[Resolved 6:40pm PST, February 27 2009]
The issue as described below has been resolved. Further rolling restarts have been delayed until such time that we can ensure the issue does not recur.
[Updated @ 4:12pm PST, February 27, 2009]
Please read below for the reasons behind the LLNet transition Rolling Restart Cancellation.
Last night, in our continuing effort to improve both the performance and maintainability of our network, we moved a bunch of hosts in our Phoenix datacenter onto a new network. This morning we noticed that many simulators were showing elevated asset download queues and that teleports were failing more often than usual. The problem took some time to diagnose, as we initially thought that the issue was network-related.
As many of you already know, for each avatar in Second Life, we store what are called “baked” textures, representing what the avatar looks like when it is wearing it’s current outfit. These are stored on the simulator host where the avatar’s appearance was last edited. We found simulators were getting “stuck” downloading baked textures from the *old* IP address of the simulators that were renumbered. As those IP addresses no longer existed, it was taking three minutes for these downloads to time out causing gray avatars and objects, delays in rezzing objects, a larger number of failed teleport attempts than usual, and other issues related to the simulator’s or viewer’s downloading of assets.
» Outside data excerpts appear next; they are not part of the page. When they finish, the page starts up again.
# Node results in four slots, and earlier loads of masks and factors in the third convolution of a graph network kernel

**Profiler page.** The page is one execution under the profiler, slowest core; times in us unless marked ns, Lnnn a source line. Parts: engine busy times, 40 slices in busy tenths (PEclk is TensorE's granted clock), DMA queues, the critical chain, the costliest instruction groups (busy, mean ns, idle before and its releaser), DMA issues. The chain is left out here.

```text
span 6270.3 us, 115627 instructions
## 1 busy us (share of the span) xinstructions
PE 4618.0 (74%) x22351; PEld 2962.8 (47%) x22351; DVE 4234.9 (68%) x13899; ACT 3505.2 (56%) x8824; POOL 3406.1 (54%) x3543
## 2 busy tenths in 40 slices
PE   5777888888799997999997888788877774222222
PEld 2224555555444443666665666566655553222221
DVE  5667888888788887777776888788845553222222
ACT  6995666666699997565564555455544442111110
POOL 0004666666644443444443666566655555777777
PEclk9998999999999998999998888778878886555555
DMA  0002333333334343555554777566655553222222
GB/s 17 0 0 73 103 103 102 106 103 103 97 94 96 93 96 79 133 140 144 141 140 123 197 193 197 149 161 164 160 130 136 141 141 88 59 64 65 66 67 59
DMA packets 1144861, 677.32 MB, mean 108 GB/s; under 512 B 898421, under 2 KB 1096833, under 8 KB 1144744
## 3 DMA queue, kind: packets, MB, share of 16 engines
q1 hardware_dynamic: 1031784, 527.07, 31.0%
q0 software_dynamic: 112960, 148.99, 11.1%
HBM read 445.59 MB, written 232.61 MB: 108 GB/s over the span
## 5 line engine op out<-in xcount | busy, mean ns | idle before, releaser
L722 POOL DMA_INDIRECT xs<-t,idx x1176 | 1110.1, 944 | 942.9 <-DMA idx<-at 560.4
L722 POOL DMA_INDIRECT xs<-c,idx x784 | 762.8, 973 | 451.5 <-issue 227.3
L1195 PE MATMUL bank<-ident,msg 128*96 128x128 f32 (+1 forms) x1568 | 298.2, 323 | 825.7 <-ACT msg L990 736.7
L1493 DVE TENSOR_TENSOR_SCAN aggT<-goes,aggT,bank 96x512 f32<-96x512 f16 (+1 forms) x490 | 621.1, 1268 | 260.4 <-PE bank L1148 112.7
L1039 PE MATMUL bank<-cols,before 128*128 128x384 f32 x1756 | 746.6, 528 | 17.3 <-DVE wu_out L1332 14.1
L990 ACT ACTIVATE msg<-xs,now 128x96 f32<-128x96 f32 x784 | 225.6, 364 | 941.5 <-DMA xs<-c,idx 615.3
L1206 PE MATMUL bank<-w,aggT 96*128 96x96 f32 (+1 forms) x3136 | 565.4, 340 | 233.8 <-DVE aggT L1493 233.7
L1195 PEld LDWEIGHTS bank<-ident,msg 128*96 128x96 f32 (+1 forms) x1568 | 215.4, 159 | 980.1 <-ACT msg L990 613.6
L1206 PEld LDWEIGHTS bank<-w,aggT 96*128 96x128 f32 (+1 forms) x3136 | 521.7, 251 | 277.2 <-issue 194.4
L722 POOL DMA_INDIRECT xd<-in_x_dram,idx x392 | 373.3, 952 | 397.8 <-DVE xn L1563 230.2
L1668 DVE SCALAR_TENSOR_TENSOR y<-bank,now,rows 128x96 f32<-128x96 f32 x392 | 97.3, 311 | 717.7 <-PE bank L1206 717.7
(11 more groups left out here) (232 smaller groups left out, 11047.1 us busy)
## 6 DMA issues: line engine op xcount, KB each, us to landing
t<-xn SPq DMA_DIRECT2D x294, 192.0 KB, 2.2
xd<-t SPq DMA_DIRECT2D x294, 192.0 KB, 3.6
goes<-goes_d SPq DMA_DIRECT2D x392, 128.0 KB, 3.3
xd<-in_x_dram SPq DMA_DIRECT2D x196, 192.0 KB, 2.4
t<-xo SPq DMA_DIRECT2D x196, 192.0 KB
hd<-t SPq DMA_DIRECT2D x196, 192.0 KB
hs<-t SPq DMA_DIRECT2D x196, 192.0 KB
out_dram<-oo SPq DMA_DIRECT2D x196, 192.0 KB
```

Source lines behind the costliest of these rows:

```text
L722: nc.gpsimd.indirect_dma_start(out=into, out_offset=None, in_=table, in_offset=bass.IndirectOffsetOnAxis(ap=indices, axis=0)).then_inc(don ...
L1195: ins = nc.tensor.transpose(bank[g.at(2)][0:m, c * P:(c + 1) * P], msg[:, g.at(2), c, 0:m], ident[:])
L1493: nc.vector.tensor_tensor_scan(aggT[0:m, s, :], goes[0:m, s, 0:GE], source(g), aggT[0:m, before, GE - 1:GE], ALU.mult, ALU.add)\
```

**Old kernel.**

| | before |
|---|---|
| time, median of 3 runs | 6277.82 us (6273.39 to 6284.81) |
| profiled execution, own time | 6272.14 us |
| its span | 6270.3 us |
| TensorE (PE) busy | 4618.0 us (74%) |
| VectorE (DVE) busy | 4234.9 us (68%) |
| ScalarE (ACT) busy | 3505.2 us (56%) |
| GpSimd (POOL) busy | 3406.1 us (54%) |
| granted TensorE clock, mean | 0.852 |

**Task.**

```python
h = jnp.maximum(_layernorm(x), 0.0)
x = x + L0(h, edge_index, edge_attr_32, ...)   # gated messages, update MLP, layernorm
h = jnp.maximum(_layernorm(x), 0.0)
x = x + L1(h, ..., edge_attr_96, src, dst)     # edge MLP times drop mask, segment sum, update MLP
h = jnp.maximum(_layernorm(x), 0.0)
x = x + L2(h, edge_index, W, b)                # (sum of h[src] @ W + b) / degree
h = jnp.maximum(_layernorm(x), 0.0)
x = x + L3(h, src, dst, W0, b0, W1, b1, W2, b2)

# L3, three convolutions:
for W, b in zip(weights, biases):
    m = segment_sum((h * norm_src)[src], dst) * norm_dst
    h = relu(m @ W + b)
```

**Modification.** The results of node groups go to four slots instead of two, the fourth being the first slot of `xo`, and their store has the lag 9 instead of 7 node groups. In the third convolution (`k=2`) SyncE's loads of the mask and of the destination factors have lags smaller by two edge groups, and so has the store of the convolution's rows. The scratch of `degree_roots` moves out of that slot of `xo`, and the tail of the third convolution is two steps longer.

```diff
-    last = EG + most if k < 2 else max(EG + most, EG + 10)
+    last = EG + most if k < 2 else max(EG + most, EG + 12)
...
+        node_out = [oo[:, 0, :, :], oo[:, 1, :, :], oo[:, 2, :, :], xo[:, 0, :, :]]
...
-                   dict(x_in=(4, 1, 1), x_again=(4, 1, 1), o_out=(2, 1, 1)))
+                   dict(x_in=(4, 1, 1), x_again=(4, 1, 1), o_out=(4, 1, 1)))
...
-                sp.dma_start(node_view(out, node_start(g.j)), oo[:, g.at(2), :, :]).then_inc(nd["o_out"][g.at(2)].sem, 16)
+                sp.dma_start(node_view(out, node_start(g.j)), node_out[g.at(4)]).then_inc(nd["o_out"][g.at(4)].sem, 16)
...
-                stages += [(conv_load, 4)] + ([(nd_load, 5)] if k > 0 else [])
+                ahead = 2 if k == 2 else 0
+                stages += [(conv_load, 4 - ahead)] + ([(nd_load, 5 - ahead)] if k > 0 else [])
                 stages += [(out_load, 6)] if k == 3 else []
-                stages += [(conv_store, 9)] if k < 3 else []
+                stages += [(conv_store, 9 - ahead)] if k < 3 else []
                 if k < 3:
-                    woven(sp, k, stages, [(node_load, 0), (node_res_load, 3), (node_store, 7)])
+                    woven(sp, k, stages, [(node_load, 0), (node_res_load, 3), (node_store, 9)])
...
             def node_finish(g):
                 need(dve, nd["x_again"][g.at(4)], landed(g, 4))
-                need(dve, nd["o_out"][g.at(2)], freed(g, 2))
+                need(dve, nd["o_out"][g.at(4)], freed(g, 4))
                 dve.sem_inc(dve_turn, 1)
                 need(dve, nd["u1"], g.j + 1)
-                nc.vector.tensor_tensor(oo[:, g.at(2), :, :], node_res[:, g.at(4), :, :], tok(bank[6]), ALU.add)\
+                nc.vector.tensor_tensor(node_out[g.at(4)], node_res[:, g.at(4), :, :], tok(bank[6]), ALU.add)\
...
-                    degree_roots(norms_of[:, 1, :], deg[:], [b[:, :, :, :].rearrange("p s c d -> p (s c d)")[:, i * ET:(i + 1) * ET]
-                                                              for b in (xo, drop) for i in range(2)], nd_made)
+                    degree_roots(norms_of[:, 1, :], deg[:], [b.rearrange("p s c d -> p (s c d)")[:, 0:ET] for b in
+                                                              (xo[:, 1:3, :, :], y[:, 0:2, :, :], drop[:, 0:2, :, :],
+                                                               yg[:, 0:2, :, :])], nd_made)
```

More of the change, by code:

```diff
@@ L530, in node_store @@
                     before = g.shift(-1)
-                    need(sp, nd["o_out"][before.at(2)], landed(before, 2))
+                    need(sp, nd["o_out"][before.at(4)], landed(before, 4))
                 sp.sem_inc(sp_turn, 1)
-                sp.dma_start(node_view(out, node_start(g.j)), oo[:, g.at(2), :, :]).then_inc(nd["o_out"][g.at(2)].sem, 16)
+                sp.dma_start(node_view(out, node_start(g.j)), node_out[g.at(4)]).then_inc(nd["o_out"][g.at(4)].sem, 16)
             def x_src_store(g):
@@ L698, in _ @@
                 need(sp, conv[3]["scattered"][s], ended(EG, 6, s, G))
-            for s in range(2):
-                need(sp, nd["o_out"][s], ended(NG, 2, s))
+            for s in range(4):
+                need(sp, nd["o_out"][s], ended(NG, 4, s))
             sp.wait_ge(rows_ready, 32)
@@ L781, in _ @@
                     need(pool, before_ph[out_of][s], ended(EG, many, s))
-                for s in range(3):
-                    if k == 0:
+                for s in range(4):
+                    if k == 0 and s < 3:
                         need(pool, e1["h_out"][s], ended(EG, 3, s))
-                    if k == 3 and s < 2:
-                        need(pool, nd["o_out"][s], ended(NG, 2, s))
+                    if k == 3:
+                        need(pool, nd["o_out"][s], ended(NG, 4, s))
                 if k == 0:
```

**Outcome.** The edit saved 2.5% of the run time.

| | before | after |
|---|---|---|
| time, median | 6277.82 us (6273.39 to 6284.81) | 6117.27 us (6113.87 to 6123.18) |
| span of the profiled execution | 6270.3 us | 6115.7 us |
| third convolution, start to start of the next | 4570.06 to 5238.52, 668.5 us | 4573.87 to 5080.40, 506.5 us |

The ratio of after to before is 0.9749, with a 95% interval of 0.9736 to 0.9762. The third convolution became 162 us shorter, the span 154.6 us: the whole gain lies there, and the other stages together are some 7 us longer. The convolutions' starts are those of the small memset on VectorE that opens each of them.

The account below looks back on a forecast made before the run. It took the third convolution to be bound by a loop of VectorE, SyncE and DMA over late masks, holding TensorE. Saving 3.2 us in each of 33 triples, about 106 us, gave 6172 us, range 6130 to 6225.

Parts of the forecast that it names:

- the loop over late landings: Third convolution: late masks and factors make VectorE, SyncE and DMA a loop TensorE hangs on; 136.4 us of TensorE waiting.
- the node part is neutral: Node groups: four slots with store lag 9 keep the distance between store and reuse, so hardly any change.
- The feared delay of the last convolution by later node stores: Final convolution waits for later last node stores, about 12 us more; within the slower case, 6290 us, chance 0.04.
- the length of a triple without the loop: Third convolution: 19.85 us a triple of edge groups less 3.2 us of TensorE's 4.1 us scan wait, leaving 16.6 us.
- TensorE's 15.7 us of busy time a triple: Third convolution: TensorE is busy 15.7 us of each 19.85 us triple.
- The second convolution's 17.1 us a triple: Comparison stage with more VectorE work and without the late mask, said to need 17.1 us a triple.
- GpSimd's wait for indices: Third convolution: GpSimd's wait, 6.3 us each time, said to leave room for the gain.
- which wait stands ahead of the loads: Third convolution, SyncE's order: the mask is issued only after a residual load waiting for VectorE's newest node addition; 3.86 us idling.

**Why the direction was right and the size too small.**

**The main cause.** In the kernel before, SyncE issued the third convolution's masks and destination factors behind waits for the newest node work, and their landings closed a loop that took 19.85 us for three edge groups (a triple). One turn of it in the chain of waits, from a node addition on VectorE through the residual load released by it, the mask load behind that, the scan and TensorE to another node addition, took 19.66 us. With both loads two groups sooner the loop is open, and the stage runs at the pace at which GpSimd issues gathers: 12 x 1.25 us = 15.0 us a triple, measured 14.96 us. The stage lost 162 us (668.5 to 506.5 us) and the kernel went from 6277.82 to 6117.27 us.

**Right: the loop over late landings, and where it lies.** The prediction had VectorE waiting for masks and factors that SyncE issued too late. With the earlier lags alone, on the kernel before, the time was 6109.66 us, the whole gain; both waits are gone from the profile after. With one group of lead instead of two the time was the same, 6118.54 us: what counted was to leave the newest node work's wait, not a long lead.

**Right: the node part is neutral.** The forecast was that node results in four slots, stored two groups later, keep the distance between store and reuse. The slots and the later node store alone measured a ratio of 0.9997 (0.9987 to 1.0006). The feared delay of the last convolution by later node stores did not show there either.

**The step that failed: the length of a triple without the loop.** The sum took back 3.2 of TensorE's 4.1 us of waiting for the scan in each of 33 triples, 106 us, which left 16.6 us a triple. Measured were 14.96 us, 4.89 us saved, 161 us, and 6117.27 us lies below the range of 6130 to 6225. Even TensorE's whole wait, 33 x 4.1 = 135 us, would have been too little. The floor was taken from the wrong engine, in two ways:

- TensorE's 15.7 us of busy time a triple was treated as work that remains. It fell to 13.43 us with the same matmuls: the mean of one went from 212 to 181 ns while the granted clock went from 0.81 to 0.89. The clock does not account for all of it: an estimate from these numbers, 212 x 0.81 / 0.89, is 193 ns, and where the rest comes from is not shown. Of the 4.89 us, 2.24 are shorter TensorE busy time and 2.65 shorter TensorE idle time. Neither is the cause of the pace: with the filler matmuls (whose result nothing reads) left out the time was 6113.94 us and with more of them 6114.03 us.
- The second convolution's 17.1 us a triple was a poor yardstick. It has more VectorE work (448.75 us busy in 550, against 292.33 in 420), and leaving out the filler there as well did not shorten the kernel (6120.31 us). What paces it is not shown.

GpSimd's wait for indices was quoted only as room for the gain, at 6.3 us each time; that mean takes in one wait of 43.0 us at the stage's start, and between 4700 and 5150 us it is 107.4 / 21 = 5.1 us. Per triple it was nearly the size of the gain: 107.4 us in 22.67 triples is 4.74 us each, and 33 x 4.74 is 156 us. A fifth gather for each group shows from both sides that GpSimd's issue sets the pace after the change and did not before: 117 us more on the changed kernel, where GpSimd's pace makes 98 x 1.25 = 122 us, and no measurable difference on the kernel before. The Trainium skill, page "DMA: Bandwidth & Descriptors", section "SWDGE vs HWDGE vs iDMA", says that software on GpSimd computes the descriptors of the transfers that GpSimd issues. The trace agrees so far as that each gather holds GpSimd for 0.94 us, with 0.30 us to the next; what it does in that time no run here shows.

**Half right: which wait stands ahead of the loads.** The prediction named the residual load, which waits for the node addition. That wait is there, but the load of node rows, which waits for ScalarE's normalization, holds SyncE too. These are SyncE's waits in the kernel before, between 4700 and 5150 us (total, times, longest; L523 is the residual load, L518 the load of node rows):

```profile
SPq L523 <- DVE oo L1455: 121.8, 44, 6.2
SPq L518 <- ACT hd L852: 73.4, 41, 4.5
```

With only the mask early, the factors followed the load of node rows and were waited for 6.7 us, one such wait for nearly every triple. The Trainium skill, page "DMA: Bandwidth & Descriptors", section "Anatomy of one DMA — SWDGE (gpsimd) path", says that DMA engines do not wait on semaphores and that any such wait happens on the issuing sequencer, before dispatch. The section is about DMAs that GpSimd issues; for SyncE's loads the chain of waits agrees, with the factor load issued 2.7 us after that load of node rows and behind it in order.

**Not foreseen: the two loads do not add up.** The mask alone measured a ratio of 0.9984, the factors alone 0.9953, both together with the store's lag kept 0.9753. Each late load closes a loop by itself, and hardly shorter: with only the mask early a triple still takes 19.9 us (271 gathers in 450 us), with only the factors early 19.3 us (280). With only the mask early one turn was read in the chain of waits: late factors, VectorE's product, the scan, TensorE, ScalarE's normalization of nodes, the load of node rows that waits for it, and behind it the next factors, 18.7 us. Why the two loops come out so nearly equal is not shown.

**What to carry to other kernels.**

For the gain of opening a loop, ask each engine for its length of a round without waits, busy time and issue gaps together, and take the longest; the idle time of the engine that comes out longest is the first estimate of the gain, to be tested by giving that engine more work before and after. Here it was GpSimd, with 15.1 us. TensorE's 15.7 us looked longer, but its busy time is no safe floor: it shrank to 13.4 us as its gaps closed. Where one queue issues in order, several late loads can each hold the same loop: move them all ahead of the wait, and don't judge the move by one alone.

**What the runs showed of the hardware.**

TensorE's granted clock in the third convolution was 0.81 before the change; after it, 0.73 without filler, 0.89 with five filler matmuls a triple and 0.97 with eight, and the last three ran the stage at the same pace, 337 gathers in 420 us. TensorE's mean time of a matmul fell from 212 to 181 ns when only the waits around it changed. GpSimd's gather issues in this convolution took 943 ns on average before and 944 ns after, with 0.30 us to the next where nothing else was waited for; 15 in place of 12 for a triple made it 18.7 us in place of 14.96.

Once the root cause was discovered, it was a matter of deleting the entries from the databases that pointed to the old IP addresses. Though it took about an hour and a half because we wanted to avoid impacting other services in the process.
Once the entries were deleted, which completed at about 3:50 PM PST, things started returning to normal right away.
[Posted @ 1:21PM PST, February 27, 2009] The Rolling Restarts for LLNet transition that were previously scheduled for Saturday, February 28th and Sunday, March 1st have been canceled for the foreseeable future. Please check back for any further updates that may be posted on this issue.